Home » SQL injection is 17 years old. Why is it still around?

SQL injection is 17 years old. Why is it still around?

Solutons:


There is no general fix for SQLi because there is no fix for human stupidity. There are established techniques which are easy to use and which fix the problems (especially parameter binding) but one still has to use these techniques. And many developers are simply not aware of security problems. Most care that the application works at all and don’t care much about security, especially if it makes things (even slightly) more complex and comes with additional costs like testing.

This kind of problem is not restricted to SQLi but you’ll find it with buffer overflows, certificate checking, XSS, CSRF… . It is more expensive to do secure programming because of the additional testing and of the additional expertise needed by the (thus more expensive) developer. And as long as the market prefers it cheap and does not care much about security you get the cheap and insecure solutions. And while security by design helps a lot to make it better developers often work around this design because they don’t understand it and it is just in their way.

Because it’s not a problem.

  • When was the last time a company with a SQL injection vulnerability got hauled up in court, and slapped with a big fine for being reckless with user data, and the directors’ warned, fined or locked up for negligence?

  • When was the last time a company lost a big contract because their company website login page didn’t validate passwords properly?

  • When was the last time a qualified regulator/auditor from a professional organisation had to approve and sign off a public facing computer system before it could be put into use?

You would think that “people will die” would be a good enough reason to make buildings with fireproof materials, alarms and good escape routes. It wasn’t. We introduced regulation to force non-flammable building materials, fire safe designs with fire breaks, fire alarms.

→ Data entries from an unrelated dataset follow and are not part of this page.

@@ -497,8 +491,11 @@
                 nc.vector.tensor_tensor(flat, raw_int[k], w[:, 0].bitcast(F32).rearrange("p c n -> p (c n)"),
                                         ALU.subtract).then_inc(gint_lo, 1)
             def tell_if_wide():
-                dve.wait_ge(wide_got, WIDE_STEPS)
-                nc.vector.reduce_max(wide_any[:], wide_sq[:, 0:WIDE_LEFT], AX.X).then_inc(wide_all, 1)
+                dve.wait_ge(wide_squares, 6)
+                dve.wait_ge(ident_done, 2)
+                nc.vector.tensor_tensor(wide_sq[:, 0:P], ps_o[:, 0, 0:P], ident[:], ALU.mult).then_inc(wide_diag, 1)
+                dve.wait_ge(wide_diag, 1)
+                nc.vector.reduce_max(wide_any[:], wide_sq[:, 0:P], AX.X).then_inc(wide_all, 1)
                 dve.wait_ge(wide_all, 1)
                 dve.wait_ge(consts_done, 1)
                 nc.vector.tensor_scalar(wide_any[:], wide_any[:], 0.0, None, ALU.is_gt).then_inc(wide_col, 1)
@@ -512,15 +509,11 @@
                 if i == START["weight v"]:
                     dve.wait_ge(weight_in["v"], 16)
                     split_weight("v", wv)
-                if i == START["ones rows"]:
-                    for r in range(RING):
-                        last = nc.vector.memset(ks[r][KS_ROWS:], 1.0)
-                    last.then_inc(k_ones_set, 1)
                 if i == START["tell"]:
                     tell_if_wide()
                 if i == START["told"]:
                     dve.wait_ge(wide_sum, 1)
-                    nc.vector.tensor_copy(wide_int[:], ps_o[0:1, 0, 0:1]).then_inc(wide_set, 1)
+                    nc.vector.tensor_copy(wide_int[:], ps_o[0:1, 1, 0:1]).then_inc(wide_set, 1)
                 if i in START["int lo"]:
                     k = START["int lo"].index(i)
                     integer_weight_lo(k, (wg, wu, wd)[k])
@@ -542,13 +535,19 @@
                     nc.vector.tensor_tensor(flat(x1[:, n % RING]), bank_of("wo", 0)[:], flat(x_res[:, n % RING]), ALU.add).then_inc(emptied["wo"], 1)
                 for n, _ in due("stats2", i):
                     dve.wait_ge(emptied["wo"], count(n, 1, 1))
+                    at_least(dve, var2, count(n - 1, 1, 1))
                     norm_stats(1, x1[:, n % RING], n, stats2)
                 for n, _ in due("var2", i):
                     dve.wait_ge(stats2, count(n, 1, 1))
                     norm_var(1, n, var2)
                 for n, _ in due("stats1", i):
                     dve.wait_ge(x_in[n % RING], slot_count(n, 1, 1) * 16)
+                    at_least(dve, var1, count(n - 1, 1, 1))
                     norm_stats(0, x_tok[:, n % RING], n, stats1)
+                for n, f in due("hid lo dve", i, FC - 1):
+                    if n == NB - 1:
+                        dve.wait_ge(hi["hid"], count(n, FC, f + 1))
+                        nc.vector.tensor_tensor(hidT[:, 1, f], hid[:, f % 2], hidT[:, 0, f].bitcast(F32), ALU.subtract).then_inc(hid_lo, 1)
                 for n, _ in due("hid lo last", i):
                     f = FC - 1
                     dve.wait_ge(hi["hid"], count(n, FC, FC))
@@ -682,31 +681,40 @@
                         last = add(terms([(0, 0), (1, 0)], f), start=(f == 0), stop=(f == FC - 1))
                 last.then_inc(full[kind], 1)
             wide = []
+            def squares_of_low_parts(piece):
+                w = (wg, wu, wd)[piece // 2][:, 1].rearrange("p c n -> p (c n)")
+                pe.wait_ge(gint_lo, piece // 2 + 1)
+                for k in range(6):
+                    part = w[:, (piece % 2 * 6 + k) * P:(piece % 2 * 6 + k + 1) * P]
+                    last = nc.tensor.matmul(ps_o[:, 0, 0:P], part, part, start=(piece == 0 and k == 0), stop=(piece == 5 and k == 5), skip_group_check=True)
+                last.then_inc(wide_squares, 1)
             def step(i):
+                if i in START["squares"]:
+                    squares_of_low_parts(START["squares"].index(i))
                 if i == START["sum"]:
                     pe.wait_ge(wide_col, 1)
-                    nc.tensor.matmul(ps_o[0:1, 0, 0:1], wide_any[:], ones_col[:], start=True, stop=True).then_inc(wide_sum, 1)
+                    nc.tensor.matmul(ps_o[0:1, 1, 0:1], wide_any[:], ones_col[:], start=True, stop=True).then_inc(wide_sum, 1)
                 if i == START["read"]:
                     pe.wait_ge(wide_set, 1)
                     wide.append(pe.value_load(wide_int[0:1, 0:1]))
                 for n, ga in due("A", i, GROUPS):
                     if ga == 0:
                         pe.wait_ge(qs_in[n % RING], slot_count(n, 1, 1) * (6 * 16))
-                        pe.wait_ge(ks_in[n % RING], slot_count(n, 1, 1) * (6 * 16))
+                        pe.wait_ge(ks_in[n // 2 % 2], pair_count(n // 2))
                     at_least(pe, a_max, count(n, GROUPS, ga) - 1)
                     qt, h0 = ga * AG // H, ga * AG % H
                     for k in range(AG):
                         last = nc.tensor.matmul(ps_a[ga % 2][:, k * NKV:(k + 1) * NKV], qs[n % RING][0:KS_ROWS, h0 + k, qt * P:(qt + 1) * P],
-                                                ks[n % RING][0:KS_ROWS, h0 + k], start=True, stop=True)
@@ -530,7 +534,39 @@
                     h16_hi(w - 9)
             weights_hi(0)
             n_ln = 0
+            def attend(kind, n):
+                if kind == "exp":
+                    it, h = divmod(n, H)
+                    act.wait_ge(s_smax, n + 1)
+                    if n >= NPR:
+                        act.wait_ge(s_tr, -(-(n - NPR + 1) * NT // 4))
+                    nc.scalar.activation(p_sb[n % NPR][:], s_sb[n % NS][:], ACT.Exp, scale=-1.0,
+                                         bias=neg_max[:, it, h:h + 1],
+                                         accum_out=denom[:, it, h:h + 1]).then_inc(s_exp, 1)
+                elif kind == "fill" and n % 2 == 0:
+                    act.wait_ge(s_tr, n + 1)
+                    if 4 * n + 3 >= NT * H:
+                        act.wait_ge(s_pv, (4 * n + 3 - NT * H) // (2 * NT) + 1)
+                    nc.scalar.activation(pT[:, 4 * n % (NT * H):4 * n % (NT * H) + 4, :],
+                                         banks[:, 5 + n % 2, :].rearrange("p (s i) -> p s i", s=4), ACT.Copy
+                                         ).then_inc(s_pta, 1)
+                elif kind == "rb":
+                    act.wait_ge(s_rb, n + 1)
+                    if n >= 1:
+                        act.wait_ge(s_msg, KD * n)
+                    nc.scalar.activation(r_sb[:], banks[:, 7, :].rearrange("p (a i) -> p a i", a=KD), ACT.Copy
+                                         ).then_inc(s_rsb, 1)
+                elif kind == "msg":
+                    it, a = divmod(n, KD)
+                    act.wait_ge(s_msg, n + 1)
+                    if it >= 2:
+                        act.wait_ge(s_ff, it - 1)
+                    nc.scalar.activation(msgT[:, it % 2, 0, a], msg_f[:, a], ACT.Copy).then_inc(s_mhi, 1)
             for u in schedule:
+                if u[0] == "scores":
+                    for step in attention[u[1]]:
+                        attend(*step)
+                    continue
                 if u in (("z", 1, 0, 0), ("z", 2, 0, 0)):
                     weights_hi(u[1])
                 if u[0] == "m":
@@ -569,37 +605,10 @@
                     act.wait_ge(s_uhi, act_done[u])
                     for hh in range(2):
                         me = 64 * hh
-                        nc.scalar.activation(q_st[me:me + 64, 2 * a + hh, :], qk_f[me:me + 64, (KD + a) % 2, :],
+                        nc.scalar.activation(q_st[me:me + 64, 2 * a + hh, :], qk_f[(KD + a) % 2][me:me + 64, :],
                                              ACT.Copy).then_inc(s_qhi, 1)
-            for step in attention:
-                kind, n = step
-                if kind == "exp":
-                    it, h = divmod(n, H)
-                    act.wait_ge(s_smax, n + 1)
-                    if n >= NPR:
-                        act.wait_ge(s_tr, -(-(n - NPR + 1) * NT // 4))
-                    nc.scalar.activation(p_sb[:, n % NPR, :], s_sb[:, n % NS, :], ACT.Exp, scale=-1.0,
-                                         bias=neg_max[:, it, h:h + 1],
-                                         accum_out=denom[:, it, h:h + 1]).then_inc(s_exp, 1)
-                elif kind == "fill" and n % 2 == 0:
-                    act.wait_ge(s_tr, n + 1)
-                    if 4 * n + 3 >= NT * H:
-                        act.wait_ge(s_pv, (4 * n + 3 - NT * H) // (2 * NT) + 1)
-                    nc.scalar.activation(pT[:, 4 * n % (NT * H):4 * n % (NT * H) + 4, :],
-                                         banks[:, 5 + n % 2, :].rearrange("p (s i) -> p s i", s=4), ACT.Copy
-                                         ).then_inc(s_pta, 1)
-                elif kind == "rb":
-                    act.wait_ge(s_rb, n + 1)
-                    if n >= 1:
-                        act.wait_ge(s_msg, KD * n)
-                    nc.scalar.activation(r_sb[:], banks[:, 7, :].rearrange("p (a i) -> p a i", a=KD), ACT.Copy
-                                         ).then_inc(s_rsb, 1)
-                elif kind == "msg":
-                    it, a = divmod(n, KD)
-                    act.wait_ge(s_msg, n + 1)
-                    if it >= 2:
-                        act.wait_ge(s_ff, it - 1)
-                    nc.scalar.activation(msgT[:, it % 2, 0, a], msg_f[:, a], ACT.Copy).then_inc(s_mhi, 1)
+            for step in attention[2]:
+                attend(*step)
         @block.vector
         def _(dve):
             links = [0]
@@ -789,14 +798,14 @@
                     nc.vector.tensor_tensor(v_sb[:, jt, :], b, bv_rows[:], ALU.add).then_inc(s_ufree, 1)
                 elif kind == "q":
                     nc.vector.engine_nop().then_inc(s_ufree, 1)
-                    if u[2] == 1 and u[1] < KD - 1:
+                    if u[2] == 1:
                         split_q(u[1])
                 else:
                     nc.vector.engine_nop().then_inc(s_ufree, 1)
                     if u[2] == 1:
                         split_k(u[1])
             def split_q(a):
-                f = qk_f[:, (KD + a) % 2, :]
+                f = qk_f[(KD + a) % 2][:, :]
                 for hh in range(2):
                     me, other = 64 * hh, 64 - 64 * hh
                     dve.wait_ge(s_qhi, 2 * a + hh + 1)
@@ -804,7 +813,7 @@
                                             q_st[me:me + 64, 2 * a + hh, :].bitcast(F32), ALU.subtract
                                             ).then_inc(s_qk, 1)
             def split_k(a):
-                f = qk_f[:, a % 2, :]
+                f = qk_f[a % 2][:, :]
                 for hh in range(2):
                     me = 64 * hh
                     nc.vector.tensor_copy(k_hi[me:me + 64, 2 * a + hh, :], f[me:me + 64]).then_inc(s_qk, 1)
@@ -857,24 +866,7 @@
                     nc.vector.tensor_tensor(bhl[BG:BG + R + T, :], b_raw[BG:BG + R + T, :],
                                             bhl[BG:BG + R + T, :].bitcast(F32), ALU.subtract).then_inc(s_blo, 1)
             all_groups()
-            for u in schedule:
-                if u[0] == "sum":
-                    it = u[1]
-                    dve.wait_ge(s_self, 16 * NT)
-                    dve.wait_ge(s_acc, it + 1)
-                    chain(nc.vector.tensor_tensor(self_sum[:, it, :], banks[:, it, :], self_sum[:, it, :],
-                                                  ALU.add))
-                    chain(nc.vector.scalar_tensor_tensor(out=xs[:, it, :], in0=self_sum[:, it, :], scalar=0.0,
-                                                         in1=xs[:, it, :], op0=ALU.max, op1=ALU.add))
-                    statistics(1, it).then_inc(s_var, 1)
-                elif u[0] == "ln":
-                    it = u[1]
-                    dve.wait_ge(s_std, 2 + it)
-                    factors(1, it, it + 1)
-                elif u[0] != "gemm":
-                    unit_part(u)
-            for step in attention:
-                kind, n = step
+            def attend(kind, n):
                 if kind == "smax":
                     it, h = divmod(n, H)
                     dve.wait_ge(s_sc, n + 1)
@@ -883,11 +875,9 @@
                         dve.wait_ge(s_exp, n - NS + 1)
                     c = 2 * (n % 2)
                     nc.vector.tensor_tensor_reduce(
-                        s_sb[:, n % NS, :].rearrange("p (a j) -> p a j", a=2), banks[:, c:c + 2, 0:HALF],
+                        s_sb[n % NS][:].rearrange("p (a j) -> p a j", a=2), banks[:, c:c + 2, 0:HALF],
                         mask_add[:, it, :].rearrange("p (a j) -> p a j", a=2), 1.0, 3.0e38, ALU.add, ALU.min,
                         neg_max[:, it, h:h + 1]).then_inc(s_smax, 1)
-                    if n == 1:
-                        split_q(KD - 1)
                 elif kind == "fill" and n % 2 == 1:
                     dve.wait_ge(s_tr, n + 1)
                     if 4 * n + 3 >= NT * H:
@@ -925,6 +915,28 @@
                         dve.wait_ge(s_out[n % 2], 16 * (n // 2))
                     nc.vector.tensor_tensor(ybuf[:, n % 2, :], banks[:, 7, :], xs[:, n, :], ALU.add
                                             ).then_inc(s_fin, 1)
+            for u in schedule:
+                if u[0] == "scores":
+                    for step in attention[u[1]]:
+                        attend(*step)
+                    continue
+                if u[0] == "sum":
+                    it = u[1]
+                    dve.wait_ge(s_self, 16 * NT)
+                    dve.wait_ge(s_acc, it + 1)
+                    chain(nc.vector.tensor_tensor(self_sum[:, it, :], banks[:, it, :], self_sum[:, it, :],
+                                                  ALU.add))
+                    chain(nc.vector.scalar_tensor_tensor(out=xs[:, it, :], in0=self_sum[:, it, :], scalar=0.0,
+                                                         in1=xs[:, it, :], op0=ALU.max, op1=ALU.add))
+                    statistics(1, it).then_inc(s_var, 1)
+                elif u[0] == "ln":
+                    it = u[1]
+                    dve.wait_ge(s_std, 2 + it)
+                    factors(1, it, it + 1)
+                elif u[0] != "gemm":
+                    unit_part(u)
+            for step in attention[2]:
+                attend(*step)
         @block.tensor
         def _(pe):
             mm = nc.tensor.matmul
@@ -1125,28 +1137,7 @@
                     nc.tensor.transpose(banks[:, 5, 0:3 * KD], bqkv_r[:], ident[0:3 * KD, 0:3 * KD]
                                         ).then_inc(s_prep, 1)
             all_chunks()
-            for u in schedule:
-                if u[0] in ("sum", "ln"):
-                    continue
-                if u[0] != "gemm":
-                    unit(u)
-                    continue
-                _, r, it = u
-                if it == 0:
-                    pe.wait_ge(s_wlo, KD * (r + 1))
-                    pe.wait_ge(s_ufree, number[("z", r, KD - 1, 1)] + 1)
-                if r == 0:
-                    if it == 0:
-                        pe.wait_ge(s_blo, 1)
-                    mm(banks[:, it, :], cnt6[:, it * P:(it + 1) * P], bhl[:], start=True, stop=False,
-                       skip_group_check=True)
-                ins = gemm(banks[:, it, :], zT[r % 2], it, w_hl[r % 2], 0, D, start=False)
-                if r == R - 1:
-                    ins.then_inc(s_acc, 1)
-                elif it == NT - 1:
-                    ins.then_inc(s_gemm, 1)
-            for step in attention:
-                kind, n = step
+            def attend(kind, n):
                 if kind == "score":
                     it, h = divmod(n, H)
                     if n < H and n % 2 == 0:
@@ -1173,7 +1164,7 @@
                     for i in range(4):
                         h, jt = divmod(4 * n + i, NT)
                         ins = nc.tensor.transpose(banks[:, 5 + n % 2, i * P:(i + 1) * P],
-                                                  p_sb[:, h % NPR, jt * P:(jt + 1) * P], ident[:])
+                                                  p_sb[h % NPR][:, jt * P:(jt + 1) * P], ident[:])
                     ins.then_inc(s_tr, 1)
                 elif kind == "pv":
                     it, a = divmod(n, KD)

You might think “people will die” would be a good enough reason to make everyone care about building structural design. It isn’t. It just isn’t. We have to have regulation to have qualified engineers sign off on building designs, that they be designed and built for specific uses, and when things fail, society takes the engineers to court.

You would think that “people will die” would be a good enough reason to make food processing clean and safe, but it wasn’t.

SQL Injection is less obvious, less publicly visible, and has less severity impact, and is in a completely unregulated industry.

Even to companies which do care about it, they can’t usefully advertise “No known SQL injection vulnerabilities in our code” as a marketing bullet point anyone cares about. It’s not the sort of question customers ask salespeople. It’s not a competitive advantage for them, it’s a cost, an overhead. Protecting against it makes them less competitive, slower moving, doing more work for the same functionality.

The incentives are all aligned for it to keep existing. So it keeps existing.

Make SQL injection a problem for companies, and they will make it go away.

[Edit: But there’s an EU regulation that websites have to warn you if they use cookies. And they do. So regulating public facing computer systems to make them more annoying can come into effect – even if the current regulation is pretty useless.]

SQL injection is still around because the software world still doesn’t understand that programmatic generation of tree-structured values (like queries or markup) should be done by constructing syntax trees as first-class objects, not by concatenating strings that represent fragments of a language.

There has been a bit of progress in recent years with the increasing availability of query builder tools like LINQ to SQL or SQLAlchemy, but that’s on the programming language side. Relational databases still don’t offer a standard, compelling alternative interface that’s not fundamentally based on sending queries as strings.

Prepared statements with query parameters are barely an improvement, because they’re only easy to use if the structure of your queries—which tables are joined, what filtering conditions, what columns to project—is fixed. When you have an application that needs to construct query text at runtime, prepared query parameters are a big pain to use.

So if a standardized, non-textual, tree-structured protocol could be constructed for describing and communicating queries to the database, and it was designed to be easier to use than textual queries, then that would solve the problem in the long term. But the problem won’t go away until the industry adopts something where the path of least resistance is safe. As long as we insist on unsafe-by-default systems where writing safe code takes unnecessary effort, problems will be with us. (Think of all the buffer overflows that don’t exist at all in memory-managed languages!)


Note that the same fundamental problem as SQL injection plagues the Web, under the name of cross-site scripting—which is really just Javascript injection into dynamic HTML pages. A very common pattern is Javascript programmers who, instead of working with the DOM by treating it as a tree of objects, resort to the innerHTML property to set it to HTML text that’s built by naïve string concatenation. A lot of XSS vulnerabilities would never have existed if the innerHTML property had never been put into the browsers’ DOM implementations.


Also, for folks who haven’t seen Tony Hoare’s talk on null pointers, it’s simultaneously orthogonal (null pointers, not SQL injection) but at the same time incredibly relevant:

  • Tony Hoare, “Null References: The Billion Dollar Mistake”.